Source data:
========================================

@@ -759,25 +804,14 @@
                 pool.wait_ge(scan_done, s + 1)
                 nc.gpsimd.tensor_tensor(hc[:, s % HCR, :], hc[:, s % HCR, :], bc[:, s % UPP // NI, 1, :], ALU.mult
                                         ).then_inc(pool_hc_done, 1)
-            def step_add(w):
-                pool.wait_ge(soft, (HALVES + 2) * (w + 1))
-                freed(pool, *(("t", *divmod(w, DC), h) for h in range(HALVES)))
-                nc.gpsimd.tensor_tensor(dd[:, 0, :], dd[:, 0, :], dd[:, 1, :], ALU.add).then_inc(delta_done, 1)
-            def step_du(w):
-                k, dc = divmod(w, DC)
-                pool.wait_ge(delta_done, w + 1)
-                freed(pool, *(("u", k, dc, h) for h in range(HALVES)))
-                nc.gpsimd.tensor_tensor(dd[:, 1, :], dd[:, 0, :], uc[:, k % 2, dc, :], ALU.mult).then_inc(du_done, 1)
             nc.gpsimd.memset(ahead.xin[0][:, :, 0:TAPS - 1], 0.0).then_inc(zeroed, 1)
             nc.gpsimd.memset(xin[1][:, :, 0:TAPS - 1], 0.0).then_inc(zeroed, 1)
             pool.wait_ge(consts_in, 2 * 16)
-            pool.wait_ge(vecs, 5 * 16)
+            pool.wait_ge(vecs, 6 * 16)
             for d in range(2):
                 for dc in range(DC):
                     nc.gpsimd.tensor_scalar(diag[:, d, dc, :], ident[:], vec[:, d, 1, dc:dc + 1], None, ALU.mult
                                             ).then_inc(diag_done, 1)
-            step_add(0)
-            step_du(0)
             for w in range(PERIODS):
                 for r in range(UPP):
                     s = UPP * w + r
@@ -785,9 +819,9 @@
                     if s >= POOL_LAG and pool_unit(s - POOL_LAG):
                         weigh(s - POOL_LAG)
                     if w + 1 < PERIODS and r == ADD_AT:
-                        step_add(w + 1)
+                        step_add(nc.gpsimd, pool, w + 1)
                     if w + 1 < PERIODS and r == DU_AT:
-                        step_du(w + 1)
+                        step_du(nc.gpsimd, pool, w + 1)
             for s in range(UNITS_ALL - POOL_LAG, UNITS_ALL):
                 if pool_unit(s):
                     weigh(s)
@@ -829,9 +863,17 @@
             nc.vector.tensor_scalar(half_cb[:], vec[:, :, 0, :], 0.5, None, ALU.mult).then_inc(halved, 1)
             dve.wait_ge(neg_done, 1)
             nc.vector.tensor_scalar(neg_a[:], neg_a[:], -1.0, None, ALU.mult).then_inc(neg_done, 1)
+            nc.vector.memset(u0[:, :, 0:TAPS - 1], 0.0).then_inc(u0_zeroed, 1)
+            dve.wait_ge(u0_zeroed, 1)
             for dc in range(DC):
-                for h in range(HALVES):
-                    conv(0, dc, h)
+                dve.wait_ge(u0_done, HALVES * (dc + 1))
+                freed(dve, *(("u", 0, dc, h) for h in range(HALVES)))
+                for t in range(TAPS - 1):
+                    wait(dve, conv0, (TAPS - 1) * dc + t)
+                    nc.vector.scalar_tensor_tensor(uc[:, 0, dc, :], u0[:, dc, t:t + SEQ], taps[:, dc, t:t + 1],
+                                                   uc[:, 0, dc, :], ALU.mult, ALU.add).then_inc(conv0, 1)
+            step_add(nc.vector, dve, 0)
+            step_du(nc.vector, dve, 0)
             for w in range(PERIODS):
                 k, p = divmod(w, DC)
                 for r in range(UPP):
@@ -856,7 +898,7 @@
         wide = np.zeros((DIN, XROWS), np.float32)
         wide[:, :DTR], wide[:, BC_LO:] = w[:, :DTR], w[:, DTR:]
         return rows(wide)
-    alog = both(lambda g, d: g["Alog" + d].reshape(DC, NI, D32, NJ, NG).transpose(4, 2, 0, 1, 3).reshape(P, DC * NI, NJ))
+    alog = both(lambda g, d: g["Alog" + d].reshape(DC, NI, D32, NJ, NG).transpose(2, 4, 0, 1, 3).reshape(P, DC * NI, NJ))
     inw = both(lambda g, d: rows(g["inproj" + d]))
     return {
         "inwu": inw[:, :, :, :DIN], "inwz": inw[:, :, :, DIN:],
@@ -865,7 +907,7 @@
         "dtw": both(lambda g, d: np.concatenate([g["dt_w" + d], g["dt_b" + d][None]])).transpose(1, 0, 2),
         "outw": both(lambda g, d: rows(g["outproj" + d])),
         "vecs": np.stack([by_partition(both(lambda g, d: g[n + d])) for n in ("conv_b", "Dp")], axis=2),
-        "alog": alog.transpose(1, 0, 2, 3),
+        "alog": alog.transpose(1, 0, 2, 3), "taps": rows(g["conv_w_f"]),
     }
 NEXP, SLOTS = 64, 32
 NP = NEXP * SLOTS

========================================

ACTION ITEM:
Print only the lines from the top of the data above down to the line holding "None, ALU.mult).then_inc(halved, 1)", inclusive.

OUTPUT OF THE TASK:
@@ -759,25 +804,14 @@
                 pool.wait_ge(scan_done, s + 1)
                 nc.gpsimd.tensor_tensor(hc[:, s % HCR, :], hc[:, s % HCR, :], bc[:, s % UPP // NI, 1, :], ALU.mult
                                         ).then_inc(pool_hc_done, 1)
-            def step_add(w):
-                pool.wait_ge(soft, (HALVES + 2) * (w + 1))
-                freed(pool, *(("t", *divmod(w, DC), h) for h in range(HALVES)))
-                nc.gpsimd.tensor_tensor(dd[:, 0, :], dd[:, 0, :], dd[:, 1, :], ALU.add).then_inc(delta_done, 1)
-            def step_du(w):
-                k, dc = divmod(w, DC)
-                pool.wait_ge(delta_done, w + 1)
-                freed(pool, *(("u", k, dc, h) for h in range(HALVES)))
-                nc.gpsimd.tensor_tensor(dd[:, 1, :], dd[:, 0, :], uc[:, k % 2, dc, :], ALU.mult).then_inc(du_done, 1)
             nc.gpsimd.memset(ahead.xin[0][:, :, 0:TAPS - 1], 0.0).then_inc(zeroed, 1)
             nc.gpsimd.memset(xin[1][:, :, 0:TAPS - 1], 0.0).then_inc(zeroed, 1)
             pool.wait_ge(consts_in, 2 * 16)
-            pool.wait_ge(vecs, 5 * 16)
+            pool.wait_ge(vecs, 6 * 16)
             for d in range(2):
                 for dc in range(DC):
                     nc.gpsimd.tensor_scalar(diag[:, d, dc, :], ident[:], vec[:, d, 1, dc:dc + 1], None, ALU.mult
                                             ).then_inc(diag_done, 1)
-            step_add(0)
-            step_du(0)
             for w in range(PERIODS):
                 for r in range(UPP):
                     s = UPP * w + r
@@ -785,9 +819,9 @@
                     if s >= POOL_LAG and pool_unit(s - POOL_LAG):
                         weigh(s - POOL_LAG)
                     if w + 1 < PERIODS and r == ADD_AT:
-                        step_add(w + 1)
+                        step_add(nc.gpsimd, pool, w + 1)
                     if w + 1 < PERIODS and r == DU_AT:
-                        step_du(w + 1)
+                        step_du(nc.gpsimd, pool, w + 1)
             for s in range(UNITS_ALL - POOL_LAG, UNITS_ALL):
                 if pool_unit(s):
                     weigh(s)
@@ -829,9 +863,17 @@
             nc.vector.tensor_scalar(half_cb[:], vec[:, :, 0, :], 0.5, None, ALU.mult).then_inc(halved, 1)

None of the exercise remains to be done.